Jeff Wittenberg

Personal information
- Born: 19 March 1973 (age 53) Brisbane, Queensland, Australia

Playing information
- Position: Prop, Second-row
Club
| Years | Team | Pld | T | G | FG | P |
| 1993 | St. George Dragons | 1 | 0 | 0 | 0 | 0 |
| 1995–96 | South Qld Crushers | 19 | 1 | 0 | 0 | 4 |
| 1997–98 | Bradford Bulls | 18 | 4 | 0 | 0 | 16 |
| 1998–99 | Huddersfield Giants | 20 | 1 | 0 | 0 | 4 |
| 2000 | Sheffield Eagles | 19 | 1 | 0 | 0 | 4 |
| 2001 | Batley Bulldogs | 28 | 4 | 0 | 0 | 16 |
| 2002–03 | Huddersfield Giants | 35 | 3 | 0 | 0 | 12 |
|  | Total | 140 | 14 | 0 | 0 | 56 |
- Source:
- Father: John Wittenberg

= Jeff Wittenberg =

Australian rugby league footballer (born 1973)

Jeff Wittenberg (born 19 March 1973) is an Australian former professional rugby league footballer who played in England and Australia.
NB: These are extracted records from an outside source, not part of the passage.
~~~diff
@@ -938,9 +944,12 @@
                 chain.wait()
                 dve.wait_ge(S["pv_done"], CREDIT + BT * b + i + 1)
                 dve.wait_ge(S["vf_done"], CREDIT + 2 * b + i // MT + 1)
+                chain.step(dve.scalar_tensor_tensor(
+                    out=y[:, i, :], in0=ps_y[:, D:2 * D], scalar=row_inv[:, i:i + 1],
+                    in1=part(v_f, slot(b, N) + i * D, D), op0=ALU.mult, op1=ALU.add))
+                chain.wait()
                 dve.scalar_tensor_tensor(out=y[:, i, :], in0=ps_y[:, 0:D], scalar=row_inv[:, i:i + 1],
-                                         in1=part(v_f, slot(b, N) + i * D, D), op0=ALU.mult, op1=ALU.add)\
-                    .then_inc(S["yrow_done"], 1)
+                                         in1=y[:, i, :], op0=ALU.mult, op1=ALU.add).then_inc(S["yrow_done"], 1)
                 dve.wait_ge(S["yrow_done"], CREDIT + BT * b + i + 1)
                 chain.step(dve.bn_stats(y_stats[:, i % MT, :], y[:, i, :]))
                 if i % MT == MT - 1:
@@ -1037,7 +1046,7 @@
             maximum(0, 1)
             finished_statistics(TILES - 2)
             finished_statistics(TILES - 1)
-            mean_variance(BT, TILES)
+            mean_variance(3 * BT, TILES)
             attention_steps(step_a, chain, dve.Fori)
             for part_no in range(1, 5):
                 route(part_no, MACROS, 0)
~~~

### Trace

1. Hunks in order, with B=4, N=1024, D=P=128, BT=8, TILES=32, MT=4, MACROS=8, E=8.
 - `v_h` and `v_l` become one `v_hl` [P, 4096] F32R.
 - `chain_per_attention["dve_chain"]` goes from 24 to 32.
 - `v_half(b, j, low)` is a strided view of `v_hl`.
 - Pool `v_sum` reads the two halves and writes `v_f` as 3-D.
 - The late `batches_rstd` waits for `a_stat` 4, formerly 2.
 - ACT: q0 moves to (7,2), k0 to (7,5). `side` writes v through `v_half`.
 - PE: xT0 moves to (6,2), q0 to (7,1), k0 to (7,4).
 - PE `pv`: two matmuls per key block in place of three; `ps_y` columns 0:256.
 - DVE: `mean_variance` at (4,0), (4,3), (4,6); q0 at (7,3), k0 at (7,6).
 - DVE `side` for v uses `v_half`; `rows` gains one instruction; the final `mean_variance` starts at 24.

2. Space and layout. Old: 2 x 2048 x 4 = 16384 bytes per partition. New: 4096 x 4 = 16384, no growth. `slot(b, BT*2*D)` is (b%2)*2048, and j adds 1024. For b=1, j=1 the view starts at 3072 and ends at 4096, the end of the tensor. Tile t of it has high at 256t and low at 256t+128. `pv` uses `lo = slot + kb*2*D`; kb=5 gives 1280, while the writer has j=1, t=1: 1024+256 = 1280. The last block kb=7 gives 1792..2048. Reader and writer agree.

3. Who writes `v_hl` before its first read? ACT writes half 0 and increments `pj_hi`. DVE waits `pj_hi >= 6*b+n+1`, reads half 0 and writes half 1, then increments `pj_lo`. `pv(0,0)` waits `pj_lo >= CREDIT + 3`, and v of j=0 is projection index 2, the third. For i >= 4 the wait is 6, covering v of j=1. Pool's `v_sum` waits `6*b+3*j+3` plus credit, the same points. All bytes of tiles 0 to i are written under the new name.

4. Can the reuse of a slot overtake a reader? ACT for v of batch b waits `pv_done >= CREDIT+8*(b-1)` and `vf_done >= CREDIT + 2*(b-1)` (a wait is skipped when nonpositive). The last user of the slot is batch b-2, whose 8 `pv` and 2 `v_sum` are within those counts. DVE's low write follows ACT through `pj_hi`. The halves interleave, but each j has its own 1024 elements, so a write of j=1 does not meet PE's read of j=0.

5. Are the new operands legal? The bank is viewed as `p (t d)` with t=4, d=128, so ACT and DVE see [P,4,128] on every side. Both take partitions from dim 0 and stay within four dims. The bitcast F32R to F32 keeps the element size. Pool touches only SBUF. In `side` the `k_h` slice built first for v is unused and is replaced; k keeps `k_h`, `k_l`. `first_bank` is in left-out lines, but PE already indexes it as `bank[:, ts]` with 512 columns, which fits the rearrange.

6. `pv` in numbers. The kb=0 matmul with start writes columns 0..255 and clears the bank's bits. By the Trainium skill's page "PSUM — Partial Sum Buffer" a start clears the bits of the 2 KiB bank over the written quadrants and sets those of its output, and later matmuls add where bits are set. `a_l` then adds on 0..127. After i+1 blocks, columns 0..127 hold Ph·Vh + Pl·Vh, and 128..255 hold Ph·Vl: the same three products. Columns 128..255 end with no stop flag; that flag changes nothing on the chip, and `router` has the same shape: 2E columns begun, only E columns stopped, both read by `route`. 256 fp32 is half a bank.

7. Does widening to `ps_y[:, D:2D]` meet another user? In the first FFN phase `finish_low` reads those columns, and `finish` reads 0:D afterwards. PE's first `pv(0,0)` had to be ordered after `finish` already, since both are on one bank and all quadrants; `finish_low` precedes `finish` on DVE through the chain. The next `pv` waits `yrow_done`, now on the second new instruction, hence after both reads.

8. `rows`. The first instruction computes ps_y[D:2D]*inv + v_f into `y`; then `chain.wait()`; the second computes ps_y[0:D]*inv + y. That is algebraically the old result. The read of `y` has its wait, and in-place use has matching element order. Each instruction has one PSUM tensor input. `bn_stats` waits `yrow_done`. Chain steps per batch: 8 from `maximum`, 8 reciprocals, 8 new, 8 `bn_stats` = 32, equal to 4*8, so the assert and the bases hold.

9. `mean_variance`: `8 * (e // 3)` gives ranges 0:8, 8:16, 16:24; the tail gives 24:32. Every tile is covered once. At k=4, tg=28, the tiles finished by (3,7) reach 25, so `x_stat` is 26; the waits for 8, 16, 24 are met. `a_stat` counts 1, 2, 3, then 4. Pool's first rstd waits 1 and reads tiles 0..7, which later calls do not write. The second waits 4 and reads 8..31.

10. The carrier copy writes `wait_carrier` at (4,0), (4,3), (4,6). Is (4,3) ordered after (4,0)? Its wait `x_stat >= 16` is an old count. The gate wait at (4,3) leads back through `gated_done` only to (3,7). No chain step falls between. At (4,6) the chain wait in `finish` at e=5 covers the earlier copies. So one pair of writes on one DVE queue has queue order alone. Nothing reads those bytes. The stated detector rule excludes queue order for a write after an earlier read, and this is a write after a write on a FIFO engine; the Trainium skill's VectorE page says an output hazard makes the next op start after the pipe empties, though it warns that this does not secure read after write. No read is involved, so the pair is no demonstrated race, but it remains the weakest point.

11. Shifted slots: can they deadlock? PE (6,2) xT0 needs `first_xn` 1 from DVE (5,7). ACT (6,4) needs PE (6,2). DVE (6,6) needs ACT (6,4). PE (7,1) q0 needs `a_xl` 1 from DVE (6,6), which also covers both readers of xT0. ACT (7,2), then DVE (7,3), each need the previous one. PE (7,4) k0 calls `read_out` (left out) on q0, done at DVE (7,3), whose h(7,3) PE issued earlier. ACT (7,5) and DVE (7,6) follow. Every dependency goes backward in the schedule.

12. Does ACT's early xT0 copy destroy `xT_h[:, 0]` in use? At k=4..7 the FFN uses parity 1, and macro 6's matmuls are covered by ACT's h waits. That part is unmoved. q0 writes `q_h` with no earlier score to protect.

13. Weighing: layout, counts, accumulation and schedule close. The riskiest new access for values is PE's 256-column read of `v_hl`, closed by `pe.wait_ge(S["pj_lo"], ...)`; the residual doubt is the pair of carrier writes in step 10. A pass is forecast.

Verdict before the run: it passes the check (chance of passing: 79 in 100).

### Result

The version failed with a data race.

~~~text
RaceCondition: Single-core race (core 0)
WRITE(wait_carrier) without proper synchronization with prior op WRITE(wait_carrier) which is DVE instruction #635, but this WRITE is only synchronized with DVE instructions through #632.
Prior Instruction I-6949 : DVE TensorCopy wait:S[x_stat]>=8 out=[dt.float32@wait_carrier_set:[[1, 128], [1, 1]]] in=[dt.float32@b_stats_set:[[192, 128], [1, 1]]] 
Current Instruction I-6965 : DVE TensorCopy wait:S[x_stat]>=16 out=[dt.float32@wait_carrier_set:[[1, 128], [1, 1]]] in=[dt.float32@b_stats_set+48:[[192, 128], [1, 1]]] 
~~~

His father John was an Australian international.

==Playing career==
Wittenberg began his career playing for the Wynnum Manly Seagulls, a club who his father had also represented. In 1993, he signed with the St. George Dragons, another of his father's former clubs. Wittenberg only made one appearance for the club and left at the end of the season.

In 1995, Wittenberg joined the new South Queensland Crushers franchise and played in their inaugural match on 11 March 1995. He spent two seasons at the club. Chosen for his size, at 196 cm he was the biggest man in the Crushers engine room. In 1997, despite interest from Castleford, Wittenberg signed with the Bradford Bulls for 1997's Super League II. He only remained one season with the Bulls, joining the Huddersfield Giants in 1998. At the end of the 1998 season Wittenberg was released.

Wittenberg spent several years in the lower grades, playing for the Sheffield Eagles and then the Batley Bulldogs. Wittenberg then returned to Huddersfield, playing for the club in the 2002 and 2003 seasons.